Resolving these issues had the Ph.D. students collectively helping each other for 6 hours in the afternoon and evening on the first course day, and then 2 hours on the second morning. Updating MacOS X with XCode over the Internet was slow on the university network. On Windows, one student easily got all of the packages working on his computer, and then struggled to help a friend struggling with similar hardware and software.
The ordeal of installing software had an unexpected benefit of becoming a team-building activity. The students banded together in mutual support!
(ii) The research use issue arose as the students worked their way through the Big Data University exercises. Exercises typically use datasets already prepackaged for use, so students can focus on the programming language. Real research projects requiring bringing in real datasets. Pointing out the import features for R programming moved the students one step ahead.

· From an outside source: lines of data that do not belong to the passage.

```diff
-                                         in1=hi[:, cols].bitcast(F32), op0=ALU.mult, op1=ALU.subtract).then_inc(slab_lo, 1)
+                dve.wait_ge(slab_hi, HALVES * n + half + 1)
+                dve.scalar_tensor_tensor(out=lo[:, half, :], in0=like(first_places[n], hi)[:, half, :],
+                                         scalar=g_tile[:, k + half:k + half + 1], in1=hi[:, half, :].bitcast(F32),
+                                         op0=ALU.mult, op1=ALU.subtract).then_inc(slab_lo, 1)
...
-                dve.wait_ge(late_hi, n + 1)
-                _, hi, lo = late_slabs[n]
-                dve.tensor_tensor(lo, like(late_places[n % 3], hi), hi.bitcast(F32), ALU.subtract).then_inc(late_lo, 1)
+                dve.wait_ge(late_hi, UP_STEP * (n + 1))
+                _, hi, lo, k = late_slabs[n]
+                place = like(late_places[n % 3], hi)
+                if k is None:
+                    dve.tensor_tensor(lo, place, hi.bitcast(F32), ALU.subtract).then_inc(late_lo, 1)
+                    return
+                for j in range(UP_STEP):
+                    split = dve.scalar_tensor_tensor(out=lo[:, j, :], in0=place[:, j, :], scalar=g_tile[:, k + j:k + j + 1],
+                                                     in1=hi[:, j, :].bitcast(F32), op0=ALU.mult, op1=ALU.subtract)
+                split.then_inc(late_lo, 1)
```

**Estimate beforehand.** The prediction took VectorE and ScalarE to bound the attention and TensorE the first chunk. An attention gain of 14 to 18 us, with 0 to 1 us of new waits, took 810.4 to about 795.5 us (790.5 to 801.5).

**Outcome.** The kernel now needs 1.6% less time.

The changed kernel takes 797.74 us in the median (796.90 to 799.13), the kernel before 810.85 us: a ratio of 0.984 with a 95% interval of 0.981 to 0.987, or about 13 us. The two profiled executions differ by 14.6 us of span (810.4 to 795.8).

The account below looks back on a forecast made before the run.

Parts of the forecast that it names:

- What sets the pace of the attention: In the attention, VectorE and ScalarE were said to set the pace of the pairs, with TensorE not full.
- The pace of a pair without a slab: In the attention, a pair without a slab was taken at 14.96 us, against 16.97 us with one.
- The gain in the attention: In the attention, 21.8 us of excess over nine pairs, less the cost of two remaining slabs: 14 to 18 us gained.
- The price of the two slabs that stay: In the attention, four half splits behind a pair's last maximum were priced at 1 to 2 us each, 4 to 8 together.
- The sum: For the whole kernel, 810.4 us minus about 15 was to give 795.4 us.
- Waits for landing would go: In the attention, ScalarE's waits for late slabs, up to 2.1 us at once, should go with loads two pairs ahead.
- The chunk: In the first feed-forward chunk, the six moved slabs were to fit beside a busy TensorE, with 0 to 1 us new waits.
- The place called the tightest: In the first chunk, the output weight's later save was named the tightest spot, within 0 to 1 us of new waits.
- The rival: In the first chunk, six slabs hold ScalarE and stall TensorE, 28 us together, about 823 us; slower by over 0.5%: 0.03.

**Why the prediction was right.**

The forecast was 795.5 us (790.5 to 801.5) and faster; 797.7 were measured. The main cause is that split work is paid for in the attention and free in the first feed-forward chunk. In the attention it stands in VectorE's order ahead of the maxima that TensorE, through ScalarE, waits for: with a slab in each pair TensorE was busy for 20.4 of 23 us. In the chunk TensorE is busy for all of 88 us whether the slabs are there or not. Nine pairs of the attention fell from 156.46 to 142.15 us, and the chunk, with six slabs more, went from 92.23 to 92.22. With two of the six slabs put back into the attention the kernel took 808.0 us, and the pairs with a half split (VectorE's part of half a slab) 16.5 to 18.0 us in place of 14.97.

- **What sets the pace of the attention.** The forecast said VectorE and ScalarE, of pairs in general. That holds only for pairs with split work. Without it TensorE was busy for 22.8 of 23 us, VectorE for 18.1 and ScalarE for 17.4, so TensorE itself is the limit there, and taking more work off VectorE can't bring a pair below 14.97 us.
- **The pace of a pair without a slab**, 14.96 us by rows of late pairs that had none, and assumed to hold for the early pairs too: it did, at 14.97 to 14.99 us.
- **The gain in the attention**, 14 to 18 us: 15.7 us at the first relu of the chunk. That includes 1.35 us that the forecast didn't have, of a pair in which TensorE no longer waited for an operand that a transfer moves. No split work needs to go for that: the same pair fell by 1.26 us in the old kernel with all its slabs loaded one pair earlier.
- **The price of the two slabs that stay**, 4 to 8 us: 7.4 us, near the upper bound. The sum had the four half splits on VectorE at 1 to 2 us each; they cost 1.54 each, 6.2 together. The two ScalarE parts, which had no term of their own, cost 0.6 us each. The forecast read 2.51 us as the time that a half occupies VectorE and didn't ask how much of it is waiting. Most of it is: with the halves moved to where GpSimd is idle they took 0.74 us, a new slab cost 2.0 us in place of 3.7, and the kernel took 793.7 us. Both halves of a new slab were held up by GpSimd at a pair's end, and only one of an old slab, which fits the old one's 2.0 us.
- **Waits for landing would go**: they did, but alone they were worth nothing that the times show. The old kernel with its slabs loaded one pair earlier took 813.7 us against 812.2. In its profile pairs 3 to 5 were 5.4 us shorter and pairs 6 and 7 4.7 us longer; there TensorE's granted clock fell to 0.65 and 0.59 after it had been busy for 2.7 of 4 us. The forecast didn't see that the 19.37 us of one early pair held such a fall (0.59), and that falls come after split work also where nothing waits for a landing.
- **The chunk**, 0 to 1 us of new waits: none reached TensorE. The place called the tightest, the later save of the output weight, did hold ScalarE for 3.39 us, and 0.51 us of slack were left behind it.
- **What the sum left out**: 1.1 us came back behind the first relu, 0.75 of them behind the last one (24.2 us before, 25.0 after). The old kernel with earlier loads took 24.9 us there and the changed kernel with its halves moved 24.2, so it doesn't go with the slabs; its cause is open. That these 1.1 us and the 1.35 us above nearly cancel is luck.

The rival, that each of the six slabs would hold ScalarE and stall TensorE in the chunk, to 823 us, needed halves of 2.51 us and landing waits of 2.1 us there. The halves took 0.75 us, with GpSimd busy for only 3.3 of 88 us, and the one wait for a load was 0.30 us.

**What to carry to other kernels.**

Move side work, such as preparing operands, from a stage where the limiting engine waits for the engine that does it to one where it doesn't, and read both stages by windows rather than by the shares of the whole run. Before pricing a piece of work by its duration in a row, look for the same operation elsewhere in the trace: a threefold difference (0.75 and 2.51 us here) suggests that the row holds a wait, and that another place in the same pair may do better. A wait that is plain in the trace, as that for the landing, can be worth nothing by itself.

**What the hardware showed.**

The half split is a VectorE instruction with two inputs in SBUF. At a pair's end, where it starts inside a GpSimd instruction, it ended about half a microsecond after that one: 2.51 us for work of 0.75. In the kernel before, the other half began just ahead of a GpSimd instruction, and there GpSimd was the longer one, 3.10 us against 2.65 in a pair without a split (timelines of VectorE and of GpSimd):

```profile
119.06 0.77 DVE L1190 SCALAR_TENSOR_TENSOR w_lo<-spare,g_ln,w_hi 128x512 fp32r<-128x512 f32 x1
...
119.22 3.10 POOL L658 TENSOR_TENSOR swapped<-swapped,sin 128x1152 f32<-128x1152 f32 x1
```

In a course oriented towards a future of big data, this raised the question: where is the data? The phenomenon of open data — as electronic data sources readily accessible over the Internet — is nascent within the People’s Republic of China. This led to questions about research design, where students would have to determine questions of interest, and plan ways to collect data.
After those two days, my participation in the course diminished with a few exchanges over WeChat. Susu brought some of the students onto a research project in Southern China, putting their research design learning into practice over the summer. By the fall, the students should have performed preliminary data analysis, so that coaching may be welcomed on finer points about statistics.